These forms (Figure 2) were (and are) free-floating in the oceans and as a result are more
widely dispersed than benthic species. After death, the planktonic foraminifera settle to the
bottom and can be fossilized in the same rocks as contemporaneous benthic species.
Benthic foraminifera tend to be restricted to particular environments and as such provide
information to the paleontologist about what the environment was like where the rock
containing the fossils formed. For example, certain species of foraminifera prefer the turbid
waters near the mouths of rivers while others live only in areas of very clear water.

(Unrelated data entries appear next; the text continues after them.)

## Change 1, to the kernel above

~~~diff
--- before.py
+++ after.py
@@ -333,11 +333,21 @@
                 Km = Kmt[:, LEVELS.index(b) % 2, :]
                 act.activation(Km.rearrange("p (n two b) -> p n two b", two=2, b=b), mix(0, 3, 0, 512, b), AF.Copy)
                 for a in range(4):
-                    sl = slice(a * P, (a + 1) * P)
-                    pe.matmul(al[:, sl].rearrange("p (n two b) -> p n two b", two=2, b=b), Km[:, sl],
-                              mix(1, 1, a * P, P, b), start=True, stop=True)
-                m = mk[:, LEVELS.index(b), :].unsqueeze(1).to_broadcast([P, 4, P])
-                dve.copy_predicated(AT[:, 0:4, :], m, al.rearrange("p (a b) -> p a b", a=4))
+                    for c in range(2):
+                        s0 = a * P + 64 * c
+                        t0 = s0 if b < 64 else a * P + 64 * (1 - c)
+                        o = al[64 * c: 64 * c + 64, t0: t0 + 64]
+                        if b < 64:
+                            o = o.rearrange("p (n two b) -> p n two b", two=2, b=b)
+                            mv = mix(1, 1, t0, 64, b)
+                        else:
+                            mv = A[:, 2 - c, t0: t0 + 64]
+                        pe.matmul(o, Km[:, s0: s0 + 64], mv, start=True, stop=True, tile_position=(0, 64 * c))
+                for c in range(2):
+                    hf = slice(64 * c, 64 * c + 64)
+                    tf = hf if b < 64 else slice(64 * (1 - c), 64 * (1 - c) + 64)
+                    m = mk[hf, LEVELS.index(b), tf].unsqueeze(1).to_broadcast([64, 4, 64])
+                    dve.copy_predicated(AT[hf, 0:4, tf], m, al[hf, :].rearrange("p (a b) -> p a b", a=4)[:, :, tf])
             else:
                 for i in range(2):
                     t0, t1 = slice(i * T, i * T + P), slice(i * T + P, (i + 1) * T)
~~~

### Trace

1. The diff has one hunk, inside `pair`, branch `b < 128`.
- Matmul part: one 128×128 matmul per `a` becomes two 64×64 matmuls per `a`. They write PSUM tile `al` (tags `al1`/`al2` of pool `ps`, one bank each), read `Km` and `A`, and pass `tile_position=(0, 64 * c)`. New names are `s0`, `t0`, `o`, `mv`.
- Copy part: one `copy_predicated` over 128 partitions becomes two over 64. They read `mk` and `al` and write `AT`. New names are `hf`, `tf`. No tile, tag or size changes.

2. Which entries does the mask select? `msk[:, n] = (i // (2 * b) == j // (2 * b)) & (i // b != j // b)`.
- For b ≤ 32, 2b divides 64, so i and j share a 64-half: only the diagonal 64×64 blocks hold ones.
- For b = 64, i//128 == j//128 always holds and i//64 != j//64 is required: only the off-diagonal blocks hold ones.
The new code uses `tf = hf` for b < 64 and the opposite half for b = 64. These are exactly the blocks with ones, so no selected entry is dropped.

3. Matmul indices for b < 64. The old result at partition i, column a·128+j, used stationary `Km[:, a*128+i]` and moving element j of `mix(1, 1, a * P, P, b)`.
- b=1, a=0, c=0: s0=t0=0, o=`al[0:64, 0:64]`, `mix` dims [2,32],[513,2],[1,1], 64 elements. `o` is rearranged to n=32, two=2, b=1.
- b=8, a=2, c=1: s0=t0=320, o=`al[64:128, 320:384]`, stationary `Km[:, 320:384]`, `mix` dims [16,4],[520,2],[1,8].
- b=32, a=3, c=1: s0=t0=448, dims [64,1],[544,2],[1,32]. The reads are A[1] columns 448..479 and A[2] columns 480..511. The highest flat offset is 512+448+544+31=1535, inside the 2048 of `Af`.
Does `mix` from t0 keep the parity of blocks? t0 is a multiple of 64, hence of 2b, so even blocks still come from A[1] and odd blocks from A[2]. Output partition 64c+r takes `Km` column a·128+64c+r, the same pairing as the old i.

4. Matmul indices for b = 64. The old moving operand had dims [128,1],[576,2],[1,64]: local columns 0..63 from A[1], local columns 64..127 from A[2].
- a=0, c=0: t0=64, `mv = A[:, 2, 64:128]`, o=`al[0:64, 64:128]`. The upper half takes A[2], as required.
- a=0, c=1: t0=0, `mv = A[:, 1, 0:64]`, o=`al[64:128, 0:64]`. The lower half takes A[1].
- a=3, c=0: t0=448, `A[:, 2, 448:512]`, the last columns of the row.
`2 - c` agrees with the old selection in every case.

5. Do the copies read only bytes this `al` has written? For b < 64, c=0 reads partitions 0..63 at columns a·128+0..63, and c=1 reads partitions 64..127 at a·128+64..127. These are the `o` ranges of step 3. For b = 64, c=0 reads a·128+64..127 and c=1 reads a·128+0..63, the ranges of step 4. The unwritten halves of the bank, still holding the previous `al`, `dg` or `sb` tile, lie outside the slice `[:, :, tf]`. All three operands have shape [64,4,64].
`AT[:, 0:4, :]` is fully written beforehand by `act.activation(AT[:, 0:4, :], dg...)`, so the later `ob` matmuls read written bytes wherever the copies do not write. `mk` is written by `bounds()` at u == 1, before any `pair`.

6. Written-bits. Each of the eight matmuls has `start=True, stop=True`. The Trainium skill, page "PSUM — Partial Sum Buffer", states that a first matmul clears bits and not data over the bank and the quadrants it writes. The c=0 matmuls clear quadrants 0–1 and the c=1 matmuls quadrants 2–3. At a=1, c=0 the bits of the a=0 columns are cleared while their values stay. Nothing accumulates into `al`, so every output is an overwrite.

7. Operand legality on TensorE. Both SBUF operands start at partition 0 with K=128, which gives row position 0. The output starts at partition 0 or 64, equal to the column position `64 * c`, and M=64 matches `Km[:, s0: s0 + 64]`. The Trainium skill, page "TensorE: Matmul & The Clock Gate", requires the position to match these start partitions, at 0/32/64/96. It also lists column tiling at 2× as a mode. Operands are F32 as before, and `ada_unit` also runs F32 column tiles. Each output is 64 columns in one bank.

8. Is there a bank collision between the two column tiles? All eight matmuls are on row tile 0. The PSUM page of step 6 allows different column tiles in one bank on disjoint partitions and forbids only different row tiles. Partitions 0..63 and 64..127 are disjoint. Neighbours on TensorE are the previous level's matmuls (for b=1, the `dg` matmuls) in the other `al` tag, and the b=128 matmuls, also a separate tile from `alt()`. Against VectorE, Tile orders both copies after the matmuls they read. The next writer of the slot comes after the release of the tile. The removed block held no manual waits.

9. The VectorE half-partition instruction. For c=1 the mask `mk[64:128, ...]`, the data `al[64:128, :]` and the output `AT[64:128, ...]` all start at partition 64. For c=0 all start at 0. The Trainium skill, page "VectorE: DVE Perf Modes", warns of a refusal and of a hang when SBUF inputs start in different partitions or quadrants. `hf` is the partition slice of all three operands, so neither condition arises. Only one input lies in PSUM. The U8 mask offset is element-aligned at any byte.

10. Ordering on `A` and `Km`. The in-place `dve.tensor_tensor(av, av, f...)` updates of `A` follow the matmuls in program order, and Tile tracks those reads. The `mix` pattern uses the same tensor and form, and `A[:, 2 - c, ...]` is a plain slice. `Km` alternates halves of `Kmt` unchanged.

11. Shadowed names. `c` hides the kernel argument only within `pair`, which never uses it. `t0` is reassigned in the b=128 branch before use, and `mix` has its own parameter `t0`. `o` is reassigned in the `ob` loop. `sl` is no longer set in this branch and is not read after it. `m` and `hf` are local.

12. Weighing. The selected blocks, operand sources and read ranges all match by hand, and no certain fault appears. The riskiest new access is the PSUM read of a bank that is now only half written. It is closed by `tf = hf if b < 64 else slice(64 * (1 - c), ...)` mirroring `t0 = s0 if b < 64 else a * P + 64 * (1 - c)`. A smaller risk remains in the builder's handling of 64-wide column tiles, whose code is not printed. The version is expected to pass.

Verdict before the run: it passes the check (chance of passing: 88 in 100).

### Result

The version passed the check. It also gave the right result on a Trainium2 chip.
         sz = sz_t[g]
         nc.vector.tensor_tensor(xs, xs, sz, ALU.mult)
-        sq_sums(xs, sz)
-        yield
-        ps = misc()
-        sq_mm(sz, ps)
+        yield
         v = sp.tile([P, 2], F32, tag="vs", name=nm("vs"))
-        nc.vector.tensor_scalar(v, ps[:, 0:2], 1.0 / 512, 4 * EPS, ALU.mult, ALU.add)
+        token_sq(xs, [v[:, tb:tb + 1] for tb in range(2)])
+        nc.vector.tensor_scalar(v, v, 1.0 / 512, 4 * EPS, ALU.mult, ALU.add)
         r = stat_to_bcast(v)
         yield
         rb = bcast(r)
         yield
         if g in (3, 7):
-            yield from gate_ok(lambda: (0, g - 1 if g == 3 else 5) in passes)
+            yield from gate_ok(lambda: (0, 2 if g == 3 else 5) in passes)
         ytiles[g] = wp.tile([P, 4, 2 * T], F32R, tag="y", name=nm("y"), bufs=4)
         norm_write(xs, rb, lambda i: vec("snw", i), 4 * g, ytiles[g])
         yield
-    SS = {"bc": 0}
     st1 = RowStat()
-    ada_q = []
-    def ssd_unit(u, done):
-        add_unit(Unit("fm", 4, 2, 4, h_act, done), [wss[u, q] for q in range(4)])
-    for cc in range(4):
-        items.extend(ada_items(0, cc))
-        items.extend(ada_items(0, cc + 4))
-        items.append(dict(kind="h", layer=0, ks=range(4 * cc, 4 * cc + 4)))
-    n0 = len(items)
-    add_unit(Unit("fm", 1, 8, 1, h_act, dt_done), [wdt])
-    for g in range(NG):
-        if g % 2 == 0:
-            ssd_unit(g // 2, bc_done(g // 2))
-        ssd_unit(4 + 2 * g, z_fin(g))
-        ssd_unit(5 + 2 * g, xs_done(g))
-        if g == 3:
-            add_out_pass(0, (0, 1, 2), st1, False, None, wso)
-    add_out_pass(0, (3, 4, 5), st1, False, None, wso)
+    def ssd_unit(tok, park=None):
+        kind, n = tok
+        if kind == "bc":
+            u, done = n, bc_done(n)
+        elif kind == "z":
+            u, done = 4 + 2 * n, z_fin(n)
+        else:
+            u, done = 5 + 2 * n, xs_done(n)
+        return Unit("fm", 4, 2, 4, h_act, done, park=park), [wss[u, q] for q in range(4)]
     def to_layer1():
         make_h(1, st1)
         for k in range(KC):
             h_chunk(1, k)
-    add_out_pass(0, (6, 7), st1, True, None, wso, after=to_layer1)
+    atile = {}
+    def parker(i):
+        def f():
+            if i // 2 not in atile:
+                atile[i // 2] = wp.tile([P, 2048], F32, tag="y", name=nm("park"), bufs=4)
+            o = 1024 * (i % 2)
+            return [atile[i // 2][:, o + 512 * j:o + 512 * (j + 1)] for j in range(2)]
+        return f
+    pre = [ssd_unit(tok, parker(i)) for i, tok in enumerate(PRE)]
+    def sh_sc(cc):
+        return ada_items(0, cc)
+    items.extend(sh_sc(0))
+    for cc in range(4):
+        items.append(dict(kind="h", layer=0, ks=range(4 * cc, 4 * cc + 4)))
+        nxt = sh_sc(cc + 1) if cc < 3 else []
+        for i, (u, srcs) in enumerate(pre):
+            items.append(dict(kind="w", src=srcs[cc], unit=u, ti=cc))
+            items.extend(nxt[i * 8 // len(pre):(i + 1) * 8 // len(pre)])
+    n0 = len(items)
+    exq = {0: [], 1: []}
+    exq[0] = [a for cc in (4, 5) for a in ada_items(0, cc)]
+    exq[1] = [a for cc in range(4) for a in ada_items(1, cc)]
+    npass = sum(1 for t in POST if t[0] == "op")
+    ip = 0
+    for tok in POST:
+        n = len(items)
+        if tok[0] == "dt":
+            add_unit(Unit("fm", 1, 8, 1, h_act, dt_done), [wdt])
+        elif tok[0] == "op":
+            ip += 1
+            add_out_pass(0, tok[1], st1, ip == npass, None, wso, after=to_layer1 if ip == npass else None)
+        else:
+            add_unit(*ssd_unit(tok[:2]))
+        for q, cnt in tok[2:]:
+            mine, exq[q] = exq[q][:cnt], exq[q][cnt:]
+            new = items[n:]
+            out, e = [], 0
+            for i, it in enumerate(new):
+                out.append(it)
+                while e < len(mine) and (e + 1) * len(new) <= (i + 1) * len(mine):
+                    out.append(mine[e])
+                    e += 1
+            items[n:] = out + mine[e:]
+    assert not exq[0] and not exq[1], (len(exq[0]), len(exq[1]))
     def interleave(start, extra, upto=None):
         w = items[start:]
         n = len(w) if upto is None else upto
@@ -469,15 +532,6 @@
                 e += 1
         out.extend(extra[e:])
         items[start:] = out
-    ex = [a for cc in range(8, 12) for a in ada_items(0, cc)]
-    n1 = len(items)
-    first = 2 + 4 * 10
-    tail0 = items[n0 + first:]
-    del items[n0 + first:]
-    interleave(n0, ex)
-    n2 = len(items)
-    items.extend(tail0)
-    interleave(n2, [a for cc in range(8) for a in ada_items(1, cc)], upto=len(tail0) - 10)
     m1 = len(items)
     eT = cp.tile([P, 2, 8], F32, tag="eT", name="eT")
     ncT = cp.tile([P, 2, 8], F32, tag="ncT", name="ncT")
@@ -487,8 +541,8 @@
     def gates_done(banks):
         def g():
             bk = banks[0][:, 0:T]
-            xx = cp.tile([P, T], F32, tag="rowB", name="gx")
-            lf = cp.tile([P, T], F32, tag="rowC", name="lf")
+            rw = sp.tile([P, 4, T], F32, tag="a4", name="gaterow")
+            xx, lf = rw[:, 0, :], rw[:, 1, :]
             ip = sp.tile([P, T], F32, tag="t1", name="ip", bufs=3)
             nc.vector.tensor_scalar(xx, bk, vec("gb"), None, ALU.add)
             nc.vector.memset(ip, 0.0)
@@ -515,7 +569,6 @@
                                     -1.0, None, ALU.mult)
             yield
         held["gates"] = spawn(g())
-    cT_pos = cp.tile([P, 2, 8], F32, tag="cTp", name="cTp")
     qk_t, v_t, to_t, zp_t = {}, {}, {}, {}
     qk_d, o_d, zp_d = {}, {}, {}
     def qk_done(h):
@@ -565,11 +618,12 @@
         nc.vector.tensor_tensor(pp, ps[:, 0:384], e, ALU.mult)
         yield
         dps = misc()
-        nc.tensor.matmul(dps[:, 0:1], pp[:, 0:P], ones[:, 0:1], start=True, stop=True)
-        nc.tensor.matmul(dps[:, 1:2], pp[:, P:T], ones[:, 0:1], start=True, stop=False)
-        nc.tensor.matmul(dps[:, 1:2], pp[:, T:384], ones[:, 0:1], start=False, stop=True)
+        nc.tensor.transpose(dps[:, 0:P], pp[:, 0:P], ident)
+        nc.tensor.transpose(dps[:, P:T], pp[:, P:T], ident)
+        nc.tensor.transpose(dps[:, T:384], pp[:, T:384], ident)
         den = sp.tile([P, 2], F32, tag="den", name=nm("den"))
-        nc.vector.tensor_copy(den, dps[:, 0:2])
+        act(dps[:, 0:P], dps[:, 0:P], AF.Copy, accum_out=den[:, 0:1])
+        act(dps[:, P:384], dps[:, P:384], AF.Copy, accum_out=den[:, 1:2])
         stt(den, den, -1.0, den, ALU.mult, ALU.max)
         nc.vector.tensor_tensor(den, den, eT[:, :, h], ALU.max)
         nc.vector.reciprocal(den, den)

These preferences are recognized by two methods: (1) studies of the distribution of modern
foraminifera and (2) analysis of the sediments containing ancient microfossils. In the first
case, if the modern species has a fossil record, one can reasonably assume that the fossil
ancestors had similar modes of life as the living organism. However if the species in question
is extinct, then one examines modern forms, inferring that the fossil forms had similar
environmental preferences. In thelatter case, studies of the rock containing the fossils
(sandstone, shale, limestone, etc.) give further clues to the environment of deposition. If a
given species is always found in sandstones deposited in river deltas, it is not too much of a
guess to suggest that this species preferred to live in or near ancient river deltas. If a company
is drilling for oil in deltaic reservoirs, then such information can be very useful by helping to
locate ancient deltas both in time and space. For instance, the delta for the ancestral
Mississippi River during the late Pliocene was not southeast of New Orleans as it is today,
but rather far to the west, south of the Texas-Louisiana border (Galloway et al., 1991).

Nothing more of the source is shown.